**HOW TO COMPLETE THIS TASK**: From the data, return each line holding the word "lose".

**Stored items**:
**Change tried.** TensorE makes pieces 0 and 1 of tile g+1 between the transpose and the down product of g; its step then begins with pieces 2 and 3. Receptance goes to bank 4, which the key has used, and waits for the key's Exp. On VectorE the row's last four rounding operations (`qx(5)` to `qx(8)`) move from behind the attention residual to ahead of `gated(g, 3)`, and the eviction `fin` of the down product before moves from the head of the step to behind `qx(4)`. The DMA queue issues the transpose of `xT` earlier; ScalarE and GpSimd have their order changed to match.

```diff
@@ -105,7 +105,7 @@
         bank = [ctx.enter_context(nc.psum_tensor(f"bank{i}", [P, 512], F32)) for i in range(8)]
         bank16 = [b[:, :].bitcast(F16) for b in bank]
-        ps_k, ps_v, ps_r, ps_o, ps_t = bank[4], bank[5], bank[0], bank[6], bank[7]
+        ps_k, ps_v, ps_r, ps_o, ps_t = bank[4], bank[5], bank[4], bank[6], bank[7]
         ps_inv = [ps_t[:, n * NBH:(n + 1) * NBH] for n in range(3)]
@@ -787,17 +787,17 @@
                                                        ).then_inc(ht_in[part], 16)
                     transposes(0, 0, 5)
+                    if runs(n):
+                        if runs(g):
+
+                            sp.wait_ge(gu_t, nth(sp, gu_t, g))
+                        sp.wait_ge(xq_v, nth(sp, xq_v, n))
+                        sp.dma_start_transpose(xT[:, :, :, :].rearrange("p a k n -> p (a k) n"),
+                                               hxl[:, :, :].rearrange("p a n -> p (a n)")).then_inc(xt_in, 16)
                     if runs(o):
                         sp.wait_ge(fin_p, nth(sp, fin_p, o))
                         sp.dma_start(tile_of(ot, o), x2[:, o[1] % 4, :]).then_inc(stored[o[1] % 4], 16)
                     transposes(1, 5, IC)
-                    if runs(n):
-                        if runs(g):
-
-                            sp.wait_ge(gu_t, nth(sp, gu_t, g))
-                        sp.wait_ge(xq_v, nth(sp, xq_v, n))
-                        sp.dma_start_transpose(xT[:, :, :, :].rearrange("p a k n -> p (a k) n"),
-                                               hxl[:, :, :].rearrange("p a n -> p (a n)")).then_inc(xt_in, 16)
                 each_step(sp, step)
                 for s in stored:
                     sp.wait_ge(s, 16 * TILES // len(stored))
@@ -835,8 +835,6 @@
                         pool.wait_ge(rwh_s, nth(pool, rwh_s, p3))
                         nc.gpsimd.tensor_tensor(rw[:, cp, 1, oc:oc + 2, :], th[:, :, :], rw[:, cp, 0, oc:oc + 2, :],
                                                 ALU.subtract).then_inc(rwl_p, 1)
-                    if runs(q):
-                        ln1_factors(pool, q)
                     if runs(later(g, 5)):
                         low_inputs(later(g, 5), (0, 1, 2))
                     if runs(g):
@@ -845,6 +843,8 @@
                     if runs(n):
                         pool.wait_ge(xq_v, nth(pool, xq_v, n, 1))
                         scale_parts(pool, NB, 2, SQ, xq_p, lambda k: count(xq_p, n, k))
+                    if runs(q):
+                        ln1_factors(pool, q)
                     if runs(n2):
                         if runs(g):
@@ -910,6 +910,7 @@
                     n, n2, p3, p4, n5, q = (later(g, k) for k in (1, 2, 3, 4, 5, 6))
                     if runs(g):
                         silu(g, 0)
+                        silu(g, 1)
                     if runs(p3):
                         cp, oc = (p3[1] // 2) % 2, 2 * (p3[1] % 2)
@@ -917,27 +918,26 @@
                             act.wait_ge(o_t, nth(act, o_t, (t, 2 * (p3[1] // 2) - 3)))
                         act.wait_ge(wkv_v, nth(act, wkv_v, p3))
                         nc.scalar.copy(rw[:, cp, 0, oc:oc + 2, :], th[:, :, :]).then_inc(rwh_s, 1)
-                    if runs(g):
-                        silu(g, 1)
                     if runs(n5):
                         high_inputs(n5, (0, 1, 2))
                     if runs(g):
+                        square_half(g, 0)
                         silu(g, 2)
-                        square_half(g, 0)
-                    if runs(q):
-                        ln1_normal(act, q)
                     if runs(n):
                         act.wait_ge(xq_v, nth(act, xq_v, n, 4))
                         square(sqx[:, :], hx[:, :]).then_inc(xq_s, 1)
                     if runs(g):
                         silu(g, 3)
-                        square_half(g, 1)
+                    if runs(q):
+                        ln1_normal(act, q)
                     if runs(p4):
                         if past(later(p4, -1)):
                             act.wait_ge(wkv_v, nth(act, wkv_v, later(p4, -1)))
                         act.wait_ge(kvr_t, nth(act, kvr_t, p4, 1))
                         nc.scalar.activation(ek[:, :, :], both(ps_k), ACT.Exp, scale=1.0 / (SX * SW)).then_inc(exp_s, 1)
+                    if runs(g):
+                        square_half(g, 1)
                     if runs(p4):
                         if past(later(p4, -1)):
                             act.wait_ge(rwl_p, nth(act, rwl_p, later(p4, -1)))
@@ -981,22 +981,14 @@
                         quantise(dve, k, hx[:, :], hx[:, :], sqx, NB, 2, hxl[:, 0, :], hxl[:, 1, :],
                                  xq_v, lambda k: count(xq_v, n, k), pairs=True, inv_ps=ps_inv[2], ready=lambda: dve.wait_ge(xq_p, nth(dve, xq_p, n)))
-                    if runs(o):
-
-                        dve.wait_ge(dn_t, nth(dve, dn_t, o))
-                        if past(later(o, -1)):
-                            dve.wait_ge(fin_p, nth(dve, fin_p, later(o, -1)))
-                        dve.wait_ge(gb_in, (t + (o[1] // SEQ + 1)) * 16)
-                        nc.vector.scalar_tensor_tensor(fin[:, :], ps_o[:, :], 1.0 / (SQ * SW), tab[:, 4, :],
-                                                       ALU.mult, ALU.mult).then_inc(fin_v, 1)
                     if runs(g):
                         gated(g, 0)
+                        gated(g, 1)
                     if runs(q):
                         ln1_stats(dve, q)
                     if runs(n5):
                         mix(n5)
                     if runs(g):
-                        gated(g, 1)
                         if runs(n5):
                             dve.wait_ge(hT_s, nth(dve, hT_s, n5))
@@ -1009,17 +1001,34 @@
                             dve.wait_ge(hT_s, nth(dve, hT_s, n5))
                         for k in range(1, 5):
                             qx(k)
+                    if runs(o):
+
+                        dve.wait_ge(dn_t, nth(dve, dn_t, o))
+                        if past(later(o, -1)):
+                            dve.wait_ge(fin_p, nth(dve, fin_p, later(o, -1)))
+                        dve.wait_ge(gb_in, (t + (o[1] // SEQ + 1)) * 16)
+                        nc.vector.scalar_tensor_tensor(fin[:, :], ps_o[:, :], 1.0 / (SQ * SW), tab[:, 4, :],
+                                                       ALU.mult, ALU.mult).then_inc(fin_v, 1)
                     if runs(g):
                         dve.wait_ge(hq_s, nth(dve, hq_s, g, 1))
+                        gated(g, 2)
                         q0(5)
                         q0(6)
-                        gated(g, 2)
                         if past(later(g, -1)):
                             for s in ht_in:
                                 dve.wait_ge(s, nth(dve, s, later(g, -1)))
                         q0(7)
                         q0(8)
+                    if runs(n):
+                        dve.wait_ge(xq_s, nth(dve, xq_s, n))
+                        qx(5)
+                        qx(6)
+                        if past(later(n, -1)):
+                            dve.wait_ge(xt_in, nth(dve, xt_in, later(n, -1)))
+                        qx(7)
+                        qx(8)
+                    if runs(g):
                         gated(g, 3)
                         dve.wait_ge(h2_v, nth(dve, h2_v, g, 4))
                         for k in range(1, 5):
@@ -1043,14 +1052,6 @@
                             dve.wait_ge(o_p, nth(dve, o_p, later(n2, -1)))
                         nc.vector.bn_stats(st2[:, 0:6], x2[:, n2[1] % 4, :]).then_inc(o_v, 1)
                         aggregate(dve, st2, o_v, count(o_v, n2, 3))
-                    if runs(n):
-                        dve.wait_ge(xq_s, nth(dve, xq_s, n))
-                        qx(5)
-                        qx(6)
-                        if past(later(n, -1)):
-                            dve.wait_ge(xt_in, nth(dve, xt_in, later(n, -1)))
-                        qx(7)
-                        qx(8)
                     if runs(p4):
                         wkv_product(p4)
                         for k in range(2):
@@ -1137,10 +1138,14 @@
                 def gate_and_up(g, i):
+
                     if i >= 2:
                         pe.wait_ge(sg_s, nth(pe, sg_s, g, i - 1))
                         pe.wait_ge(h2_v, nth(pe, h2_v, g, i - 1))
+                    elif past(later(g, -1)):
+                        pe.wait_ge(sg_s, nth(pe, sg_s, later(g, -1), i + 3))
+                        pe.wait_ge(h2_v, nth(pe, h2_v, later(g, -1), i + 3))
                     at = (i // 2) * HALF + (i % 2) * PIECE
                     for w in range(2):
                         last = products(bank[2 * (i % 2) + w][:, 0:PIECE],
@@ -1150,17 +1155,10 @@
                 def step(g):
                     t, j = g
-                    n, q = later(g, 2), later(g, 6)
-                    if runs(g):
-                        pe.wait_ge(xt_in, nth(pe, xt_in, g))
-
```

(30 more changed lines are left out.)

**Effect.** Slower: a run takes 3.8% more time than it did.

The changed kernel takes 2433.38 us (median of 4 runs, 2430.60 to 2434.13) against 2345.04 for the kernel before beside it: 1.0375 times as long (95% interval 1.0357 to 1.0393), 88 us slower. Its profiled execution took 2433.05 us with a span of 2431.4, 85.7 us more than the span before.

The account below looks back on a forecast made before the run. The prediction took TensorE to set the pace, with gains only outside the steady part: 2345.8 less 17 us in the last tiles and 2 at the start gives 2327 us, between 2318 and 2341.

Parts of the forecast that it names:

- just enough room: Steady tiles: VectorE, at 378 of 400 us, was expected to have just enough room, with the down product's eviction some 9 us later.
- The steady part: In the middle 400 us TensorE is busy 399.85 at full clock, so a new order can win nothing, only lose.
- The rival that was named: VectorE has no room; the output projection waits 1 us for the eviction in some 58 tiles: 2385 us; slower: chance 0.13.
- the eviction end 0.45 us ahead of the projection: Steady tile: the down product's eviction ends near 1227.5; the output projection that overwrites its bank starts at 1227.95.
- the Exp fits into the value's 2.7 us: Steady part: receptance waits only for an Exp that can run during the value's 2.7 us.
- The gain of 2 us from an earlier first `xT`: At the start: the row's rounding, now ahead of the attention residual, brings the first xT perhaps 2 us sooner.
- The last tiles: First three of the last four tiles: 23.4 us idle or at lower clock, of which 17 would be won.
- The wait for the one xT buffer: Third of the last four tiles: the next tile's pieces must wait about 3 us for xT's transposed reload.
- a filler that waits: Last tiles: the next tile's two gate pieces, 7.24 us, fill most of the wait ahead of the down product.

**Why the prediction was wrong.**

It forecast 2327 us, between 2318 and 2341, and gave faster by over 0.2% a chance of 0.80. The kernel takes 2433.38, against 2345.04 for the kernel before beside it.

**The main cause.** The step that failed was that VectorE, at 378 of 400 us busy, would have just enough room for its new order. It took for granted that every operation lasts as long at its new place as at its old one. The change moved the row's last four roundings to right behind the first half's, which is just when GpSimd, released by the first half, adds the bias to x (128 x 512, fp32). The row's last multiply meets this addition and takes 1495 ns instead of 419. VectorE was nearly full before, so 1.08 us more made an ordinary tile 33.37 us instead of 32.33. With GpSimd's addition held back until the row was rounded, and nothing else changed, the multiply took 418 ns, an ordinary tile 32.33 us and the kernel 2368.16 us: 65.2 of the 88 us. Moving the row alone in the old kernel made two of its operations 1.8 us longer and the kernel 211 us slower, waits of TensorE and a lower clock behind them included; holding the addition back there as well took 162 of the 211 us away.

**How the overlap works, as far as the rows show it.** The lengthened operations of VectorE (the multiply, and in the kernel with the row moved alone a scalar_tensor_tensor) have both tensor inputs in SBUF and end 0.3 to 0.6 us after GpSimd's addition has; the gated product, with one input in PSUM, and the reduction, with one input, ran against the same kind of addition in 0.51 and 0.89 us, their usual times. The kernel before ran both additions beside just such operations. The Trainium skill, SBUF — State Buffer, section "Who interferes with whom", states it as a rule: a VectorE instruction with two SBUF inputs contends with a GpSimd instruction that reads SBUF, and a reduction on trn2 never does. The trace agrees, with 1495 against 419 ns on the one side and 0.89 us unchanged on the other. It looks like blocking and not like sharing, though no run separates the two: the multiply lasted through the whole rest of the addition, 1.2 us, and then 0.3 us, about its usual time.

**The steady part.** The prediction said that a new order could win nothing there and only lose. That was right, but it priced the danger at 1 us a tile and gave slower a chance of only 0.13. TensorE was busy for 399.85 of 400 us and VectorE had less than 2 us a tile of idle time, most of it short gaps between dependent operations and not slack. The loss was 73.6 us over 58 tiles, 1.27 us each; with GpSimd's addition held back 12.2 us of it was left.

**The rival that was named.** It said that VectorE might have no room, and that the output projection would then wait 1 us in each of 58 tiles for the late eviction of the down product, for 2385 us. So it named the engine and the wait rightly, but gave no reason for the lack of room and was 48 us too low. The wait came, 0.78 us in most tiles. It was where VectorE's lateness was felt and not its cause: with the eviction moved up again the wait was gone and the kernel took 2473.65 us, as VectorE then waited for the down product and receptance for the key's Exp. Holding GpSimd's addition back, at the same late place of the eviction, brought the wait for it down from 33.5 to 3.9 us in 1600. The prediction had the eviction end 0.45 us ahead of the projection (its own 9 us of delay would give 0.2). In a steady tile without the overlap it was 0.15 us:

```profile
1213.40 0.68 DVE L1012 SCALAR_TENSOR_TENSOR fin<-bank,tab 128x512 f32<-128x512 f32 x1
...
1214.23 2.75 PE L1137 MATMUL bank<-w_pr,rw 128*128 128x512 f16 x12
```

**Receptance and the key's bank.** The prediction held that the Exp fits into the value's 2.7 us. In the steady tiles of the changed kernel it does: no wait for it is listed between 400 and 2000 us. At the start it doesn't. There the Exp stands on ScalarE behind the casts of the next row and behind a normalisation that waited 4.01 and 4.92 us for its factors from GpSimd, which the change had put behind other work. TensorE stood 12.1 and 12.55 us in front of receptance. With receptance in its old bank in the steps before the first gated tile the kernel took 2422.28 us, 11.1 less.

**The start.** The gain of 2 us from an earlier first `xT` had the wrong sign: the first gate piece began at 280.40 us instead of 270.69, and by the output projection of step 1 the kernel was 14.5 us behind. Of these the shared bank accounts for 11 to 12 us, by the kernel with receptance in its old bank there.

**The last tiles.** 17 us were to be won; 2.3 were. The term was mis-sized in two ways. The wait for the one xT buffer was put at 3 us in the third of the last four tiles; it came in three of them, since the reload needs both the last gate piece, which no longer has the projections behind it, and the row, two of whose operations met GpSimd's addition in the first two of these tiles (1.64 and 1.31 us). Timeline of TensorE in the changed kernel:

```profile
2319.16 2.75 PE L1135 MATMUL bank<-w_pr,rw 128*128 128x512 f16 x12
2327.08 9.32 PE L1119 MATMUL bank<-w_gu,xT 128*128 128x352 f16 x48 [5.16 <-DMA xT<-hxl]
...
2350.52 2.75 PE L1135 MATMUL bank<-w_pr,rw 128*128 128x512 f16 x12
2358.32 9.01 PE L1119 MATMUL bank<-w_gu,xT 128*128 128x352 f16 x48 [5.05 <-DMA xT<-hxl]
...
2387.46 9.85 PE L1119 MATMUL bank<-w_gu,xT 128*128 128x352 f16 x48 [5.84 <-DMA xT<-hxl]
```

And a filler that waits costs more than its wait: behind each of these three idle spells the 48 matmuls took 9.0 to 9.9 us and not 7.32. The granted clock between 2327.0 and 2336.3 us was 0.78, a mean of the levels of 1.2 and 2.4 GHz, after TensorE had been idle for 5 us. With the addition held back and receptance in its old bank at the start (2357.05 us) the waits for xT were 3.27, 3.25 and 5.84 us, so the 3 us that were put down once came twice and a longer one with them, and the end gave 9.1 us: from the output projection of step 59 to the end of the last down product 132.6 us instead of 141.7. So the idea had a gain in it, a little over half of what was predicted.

**WRITTEN SOLUTION**:
- The steady part: In the middle 400 us TensorE is busy 399.85 at full clock, so a new order can win nothing, only lose.
**The steady part.** The prediction said that a new order could win nothing there and only lose. That was right, but it priced the danger at 1 us a tile and gave slower a chance of only 0.13. TensorE was busy for 399.85 of 400 us and VectorE had less than 2 us a tile of idle time, most of it short gaps between dependent operations and not slack. The loss was 73.6 us over 58 tiles, 1.27 us each; with GpSimd's addition held back 12.2 us of it was left.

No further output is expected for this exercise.